1994 found me thirty and pregnant with our third child. I distinctly remember one night lying on my bed, watching the Winter Olympics in Lillehammer as my varicose veins throbbed and my belly wobbled and heard myself say "I'll never do that." I don't know what part of me had been so delusional that I thought I ever actually could do that (as in be in the Olympics or even be an athlete of any stripe) but there I was. Pregnant, thirty, and all washed up. My entire life I had looked ahead to the "some day" part of life and now, out of nowhere, I had passed that and was looking back with longing and regret for missed opportunities.
Fast forward a few months and I became the mother of a bouncing baby boy. I had heard a number of moms say "If you can handle three kids, you can handle any number above that." I am not so sure what I did counted as "handling" three kids. I cried. I despaired. I daydreamed about running off to Montana with my baby. I daydreamed about the OB that delivered my baby. Seriously. I got a freakin' crush on the doctor that delivered my baby. Who does that?
Postpartum with Baby #3 was just plain hard. Matt was working long, long hours and I wasn't so much depressed as resigned and hopeless. It was all too much and I really wanted to start over with a new and different life. Or at least a new and different husband. (Sorry, honey.)
To add insult to injury, enter The Ezzo Reign of Terror. As if I wasn't overwhelmed enough, Gary Ezzo's "Growing Kids God's Way" and "Preparation for Parenting/Babywise" parenting programs took hold in our church and in the Christian community at large. If you don't know about this, please read the link. It will help you understand the atmosphere I lived in.
Always up close and personal with insecurity, guilt, and crippling self-doubt, the emphasis that there was one way to Do It Right when it came to parenting was just disastrous for me.
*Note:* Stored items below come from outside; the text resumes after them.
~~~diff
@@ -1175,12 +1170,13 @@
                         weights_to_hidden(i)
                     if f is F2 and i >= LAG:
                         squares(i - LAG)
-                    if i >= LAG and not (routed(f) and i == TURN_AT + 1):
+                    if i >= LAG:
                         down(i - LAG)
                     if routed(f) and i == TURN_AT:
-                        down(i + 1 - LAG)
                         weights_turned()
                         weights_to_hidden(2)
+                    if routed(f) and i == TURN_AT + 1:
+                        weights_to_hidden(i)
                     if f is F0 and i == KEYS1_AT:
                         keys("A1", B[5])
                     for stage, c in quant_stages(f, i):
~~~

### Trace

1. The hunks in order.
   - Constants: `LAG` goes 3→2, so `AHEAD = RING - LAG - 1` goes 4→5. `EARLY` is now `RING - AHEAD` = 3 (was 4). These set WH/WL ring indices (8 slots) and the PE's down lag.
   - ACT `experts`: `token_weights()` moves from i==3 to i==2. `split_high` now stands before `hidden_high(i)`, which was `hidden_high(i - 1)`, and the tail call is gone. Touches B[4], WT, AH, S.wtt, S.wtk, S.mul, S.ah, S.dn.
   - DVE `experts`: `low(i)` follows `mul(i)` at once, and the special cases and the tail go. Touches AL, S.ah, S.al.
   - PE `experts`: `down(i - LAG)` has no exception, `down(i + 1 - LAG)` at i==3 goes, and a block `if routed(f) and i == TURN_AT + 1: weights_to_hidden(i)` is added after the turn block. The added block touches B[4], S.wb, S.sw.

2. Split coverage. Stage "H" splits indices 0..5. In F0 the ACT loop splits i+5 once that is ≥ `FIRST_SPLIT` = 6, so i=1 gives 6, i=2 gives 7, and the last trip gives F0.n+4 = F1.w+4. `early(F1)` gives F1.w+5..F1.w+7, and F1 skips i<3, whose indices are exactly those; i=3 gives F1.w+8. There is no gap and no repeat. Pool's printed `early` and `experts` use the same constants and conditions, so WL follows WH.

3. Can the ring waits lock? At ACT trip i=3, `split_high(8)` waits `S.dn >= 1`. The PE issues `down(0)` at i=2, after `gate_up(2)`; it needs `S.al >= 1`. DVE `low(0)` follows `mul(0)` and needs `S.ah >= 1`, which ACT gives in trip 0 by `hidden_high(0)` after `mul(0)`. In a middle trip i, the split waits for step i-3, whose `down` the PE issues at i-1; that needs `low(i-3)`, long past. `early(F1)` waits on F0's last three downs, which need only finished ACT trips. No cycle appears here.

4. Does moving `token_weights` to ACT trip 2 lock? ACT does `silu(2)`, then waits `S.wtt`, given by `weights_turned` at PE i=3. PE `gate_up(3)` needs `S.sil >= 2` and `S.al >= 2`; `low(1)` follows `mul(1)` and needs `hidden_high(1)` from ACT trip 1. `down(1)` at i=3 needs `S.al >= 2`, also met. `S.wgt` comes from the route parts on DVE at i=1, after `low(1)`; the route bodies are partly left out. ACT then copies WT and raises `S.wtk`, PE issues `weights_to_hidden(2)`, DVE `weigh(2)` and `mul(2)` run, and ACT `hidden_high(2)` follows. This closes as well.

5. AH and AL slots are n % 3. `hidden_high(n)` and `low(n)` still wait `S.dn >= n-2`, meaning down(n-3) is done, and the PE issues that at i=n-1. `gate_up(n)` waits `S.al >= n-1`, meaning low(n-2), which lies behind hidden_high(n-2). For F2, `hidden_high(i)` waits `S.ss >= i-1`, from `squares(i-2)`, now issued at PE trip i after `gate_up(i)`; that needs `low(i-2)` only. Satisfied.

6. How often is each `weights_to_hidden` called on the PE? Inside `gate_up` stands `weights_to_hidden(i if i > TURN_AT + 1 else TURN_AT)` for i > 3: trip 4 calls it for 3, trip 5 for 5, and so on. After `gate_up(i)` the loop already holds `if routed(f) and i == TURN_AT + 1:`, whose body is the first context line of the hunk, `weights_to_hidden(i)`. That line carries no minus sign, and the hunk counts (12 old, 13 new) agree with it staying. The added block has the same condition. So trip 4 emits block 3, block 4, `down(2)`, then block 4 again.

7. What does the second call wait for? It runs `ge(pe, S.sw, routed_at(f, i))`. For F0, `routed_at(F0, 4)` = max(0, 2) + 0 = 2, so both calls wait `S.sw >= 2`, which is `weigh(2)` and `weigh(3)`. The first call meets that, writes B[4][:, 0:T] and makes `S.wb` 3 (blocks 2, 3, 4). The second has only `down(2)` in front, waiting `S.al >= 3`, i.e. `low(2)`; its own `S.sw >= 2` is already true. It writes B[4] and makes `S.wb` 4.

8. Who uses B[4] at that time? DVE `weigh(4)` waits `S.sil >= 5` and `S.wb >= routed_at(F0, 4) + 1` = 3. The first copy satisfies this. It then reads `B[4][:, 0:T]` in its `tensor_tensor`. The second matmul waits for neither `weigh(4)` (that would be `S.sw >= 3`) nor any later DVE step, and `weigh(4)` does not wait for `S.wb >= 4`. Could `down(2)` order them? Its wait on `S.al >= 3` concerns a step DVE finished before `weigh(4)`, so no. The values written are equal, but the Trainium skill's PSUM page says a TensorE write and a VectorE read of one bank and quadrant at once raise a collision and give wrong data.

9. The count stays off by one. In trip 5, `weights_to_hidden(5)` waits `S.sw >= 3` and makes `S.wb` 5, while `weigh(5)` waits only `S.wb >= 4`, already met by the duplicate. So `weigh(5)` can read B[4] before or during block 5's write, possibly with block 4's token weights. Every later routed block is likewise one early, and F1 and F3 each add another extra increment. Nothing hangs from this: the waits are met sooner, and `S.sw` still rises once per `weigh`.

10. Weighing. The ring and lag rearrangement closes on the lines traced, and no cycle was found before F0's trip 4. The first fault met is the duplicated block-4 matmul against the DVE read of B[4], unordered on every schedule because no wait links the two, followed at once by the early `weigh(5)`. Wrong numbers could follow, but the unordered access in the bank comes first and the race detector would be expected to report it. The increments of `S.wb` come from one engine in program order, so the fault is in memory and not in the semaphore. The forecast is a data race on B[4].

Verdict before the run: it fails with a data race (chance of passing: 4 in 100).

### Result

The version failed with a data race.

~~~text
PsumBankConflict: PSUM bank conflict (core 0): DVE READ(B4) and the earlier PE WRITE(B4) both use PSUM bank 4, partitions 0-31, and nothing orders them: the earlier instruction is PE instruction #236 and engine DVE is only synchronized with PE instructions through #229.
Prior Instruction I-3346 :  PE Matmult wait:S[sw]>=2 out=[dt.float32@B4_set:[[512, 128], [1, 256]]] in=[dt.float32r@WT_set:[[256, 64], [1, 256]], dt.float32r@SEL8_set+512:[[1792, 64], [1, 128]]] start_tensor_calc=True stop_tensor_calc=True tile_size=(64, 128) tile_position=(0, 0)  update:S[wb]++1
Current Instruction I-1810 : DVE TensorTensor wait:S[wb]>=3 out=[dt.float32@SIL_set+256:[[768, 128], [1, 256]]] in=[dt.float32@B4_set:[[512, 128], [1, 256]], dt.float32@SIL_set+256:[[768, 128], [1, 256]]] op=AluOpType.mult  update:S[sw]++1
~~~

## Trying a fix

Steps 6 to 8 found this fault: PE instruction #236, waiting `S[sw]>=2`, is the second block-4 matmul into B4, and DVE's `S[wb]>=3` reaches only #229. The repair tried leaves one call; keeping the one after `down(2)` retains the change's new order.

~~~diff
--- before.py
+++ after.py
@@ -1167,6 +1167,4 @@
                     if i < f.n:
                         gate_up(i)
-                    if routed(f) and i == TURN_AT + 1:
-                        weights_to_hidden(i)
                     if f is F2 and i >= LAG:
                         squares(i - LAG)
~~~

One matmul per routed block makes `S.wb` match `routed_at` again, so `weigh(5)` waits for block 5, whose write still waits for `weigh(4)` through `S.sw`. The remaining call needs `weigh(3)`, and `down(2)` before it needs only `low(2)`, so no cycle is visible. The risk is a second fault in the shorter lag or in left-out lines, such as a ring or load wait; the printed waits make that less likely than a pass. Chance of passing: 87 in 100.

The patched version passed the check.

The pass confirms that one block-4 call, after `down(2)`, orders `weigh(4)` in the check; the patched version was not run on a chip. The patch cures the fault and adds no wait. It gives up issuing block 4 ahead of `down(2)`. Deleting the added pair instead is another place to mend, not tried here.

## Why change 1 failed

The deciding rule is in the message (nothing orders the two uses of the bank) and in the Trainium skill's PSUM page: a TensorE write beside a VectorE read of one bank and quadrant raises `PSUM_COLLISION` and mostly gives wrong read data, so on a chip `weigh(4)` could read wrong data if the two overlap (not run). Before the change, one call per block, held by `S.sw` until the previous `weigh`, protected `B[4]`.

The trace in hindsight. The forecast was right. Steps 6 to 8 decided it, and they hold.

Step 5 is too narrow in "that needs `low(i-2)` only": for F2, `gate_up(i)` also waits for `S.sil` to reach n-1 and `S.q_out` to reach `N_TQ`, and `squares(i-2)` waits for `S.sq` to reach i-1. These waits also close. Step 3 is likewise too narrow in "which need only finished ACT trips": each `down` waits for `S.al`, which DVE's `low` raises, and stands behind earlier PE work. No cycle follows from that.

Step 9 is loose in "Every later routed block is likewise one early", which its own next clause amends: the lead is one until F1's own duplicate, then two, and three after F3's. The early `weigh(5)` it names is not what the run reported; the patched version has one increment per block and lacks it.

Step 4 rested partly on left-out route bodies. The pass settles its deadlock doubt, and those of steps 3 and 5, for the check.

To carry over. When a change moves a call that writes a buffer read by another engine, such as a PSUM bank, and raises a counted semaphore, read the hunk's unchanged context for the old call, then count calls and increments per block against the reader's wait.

My thinking self read the material and recoiled at the ludicrous claims and cruel and even dangerous directives yet my emotional self hated being the odd man out and the one who didn't Do It Right.
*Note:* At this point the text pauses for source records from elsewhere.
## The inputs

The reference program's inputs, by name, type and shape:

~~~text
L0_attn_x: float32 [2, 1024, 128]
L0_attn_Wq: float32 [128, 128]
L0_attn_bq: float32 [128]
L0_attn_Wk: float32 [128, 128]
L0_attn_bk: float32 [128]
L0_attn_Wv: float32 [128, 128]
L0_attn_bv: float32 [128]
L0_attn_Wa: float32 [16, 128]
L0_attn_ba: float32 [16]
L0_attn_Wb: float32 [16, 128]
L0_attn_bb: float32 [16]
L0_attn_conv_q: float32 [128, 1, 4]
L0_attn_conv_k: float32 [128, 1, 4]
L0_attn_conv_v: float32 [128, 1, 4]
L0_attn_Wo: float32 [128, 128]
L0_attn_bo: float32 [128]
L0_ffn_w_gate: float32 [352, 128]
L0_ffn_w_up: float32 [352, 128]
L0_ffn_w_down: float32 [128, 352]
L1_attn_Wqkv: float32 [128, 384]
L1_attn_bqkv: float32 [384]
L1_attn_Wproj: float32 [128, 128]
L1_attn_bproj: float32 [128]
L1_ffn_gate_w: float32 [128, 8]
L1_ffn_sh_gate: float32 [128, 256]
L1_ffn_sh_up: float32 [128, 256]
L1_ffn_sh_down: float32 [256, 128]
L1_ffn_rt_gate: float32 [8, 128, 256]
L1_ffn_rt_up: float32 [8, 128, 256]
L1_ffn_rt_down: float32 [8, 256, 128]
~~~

Behind all of this stuff was a really distorted view of God. Even though at I had been a Christian for 13 years at this point, I still struggled terribly with my image of God as the stern taskmaster who was never, ever satisfied with my performance. So there I was. Convinced that God hated me because of my failure as a mother and convicted and horrified over my lack of love for my husband.
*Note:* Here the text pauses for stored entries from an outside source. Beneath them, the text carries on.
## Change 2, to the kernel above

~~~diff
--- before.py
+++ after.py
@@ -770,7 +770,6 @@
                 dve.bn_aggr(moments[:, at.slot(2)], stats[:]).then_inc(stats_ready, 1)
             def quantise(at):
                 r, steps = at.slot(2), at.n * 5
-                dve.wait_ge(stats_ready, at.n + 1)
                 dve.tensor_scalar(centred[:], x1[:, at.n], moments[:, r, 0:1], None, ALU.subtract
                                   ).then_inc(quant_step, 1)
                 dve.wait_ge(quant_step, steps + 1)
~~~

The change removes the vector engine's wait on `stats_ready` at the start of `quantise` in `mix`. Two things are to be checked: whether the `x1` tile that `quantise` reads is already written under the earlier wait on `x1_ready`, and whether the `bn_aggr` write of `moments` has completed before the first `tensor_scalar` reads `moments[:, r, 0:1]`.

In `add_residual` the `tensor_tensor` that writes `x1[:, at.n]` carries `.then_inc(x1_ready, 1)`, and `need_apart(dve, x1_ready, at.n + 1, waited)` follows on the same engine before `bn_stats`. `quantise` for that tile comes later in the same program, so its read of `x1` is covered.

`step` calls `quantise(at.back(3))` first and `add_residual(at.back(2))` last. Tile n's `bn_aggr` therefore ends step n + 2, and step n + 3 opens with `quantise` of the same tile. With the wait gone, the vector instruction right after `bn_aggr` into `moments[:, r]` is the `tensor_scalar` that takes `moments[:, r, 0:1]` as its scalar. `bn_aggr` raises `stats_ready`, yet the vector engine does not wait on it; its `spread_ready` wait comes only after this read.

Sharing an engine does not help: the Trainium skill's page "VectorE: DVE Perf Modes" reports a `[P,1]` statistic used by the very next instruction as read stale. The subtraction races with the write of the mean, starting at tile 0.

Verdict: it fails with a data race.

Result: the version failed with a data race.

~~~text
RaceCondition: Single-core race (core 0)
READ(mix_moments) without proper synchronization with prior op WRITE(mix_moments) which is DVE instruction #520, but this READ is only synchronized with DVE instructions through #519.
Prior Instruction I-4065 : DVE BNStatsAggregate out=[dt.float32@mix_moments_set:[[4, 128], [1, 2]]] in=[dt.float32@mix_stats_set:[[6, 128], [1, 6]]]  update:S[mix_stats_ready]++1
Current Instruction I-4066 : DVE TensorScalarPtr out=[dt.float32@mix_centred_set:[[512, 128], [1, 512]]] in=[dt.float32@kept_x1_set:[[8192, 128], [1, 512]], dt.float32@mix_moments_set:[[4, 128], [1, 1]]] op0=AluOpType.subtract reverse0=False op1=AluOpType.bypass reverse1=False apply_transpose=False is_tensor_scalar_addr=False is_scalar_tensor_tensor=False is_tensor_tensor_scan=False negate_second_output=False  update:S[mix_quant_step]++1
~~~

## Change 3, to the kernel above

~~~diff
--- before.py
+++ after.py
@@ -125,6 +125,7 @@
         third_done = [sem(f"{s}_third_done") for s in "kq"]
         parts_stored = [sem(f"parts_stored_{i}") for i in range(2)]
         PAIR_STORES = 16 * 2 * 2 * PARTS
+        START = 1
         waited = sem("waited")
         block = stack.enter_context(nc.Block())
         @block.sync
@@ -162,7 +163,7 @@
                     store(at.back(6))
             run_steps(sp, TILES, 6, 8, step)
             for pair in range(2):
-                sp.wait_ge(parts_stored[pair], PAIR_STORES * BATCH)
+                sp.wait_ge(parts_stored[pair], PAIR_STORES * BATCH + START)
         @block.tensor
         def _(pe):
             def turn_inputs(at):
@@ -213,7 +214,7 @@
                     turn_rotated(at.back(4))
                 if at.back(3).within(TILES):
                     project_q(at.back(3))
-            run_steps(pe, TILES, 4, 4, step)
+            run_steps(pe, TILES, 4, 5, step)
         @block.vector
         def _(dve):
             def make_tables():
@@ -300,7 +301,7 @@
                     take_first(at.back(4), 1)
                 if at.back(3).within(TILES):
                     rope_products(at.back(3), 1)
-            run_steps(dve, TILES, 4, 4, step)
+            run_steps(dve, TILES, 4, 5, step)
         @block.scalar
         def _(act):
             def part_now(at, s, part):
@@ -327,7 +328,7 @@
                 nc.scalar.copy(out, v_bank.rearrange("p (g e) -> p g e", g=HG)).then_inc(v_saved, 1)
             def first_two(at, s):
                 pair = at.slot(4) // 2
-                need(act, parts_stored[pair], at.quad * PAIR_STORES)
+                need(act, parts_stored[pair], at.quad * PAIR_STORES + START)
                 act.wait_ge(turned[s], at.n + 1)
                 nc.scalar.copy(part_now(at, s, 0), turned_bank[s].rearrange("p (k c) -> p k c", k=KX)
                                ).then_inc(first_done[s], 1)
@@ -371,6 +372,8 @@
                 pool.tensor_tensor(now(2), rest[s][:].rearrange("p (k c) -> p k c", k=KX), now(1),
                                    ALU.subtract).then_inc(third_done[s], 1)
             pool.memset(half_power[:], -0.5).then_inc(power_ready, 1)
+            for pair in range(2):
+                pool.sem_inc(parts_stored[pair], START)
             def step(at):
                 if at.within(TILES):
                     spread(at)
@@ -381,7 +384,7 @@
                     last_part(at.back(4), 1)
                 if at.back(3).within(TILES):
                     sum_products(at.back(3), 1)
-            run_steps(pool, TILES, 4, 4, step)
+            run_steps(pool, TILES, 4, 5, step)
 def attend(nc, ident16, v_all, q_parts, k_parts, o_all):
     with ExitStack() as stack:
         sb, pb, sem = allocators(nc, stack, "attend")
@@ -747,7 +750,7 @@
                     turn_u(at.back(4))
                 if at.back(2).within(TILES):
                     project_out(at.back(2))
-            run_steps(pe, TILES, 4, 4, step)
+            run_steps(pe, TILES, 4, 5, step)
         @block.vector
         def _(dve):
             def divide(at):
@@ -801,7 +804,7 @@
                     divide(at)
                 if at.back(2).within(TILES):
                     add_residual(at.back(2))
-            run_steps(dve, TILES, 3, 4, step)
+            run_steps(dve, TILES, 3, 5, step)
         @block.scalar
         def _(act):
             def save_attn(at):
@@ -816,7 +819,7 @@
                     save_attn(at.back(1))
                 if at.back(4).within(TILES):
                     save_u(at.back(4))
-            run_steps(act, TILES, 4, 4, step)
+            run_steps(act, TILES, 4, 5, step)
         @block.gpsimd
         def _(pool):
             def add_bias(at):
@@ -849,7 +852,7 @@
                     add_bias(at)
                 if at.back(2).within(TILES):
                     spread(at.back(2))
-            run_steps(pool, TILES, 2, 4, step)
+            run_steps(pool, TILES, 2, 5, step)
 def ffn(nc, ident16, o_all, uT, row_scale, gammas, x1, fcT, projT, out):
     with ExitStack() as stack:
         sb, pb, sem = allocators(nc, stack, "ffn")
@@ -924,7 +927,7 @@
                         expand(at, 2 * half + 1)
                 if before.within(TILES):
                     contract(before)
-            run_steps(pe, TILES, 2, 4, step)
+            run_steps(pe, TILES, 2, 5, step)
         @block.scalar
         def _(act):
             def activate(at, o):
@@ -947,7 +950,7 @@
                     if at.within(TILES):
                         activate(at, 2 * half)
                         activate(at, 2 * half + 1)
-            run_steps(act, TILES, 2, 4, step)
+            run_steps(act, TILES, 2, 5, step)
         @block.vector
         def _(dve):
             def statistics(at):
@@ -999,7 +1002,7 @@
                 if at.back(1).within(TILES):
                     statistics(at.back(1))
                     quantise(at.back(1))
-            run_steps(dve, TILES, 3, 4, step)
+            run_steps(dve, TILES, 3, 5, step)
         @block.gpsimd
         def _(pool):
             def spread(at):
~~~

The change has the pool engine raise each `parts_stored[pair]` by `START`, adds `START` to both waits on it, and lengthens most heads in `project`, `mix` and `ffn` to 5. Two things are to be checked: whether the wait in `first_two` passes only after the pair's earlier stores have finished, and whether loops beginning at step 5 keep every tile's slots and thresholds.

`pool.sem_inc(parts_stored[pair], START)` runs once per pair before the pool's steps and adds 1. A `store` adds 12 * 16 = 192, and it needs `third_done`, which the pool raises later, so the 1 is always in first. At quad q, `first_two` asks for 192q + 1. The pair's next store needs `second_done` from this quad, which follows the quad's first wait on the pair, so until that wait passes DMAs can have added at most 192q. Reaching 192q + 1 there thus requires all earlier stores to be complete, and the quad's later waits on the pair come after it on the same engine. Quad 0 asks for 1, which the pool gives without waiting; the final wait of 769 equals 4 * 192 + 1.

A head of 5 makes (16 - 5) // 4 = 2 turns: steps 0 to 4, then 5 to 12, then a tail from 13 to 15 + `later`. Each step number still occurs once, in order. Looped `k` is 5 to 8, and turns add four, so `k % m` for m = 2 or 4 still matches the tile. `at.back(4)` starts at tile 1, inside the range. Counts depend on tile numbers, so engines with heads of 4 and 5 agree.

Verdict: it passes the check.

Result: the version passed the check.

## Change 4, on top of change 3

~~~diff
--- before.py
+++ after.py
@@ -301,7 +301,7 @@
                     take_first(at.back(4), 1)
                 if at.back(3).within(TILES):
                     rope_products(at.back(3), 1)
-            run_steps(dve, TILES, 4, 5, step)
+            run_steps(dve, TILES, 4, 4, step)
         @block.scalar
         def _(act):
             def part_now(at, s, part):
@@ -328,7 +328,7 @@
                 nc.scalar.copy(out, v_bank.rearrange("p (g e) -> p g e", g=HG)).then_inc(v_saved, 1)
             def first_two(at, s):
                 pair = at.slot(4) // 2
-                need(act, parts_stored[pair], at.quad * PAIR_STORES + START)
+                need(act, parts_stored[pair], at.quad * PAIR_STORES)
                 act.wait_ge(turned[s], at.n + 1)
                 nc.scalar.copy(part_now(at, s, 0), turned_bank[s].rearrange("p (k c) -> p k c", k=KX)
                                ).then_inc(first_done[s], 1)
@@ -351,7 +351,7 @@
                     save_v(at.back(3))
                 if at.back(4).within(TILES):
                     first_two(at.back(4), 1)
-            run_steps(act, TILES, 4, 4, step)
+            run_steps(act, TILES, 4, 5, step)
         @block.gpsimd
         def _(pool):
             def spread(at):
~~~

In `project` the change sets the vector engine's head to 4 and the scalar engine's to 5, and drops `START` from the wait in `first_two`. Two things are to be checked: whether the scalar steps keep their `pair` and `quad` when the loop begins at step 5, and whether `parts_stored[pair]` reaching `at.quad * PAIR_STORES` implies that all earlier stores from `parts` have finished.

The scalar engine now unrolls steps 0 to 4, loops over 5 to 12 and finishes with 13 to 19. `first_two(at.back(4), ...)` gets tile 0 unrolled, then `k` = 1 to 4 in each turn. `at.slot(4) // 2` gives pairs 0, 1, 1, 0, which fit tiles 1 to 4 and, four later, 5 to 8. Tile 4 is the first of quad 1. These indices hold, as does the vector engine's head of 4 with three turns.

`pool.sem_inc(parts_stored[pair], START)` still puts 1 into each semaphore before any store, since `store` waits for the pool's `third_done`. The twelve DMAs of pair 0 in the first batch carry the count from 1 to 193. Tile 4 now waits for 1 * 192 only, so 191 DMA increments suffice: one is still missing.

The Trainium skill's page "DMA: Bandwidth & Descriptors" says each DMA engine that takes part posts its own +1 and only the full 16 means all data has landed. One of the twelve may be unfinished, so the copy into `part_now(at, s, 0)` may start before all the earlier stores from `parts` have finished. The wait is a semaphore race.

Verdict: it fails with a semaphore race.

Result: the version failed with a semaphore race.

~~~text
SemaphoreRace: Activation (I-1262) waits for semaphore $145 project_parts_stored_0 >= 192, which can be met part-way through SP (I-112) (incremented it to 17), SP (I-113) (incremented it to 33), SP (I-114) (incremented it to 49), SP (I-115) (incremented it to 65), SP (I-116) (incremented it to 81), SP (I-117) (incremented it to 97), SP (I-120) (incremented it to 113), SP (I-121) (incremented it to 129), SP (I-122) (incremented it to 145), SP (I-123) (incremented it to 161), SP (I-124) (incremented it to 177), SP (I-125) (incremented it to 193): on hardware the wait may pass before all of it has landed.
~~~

I was pretty much at the end of myself. Turns out that that is exactly where God wanted me.
My heart connected with so much of this... especially the damage done by feeling like we had to "do it God's Way" according to Mr Ezzo. That course only seemed to intensify the misconception that our loving God was a stern task master. Your story speaks words of truth that I have never been able to verbalized. Thank you.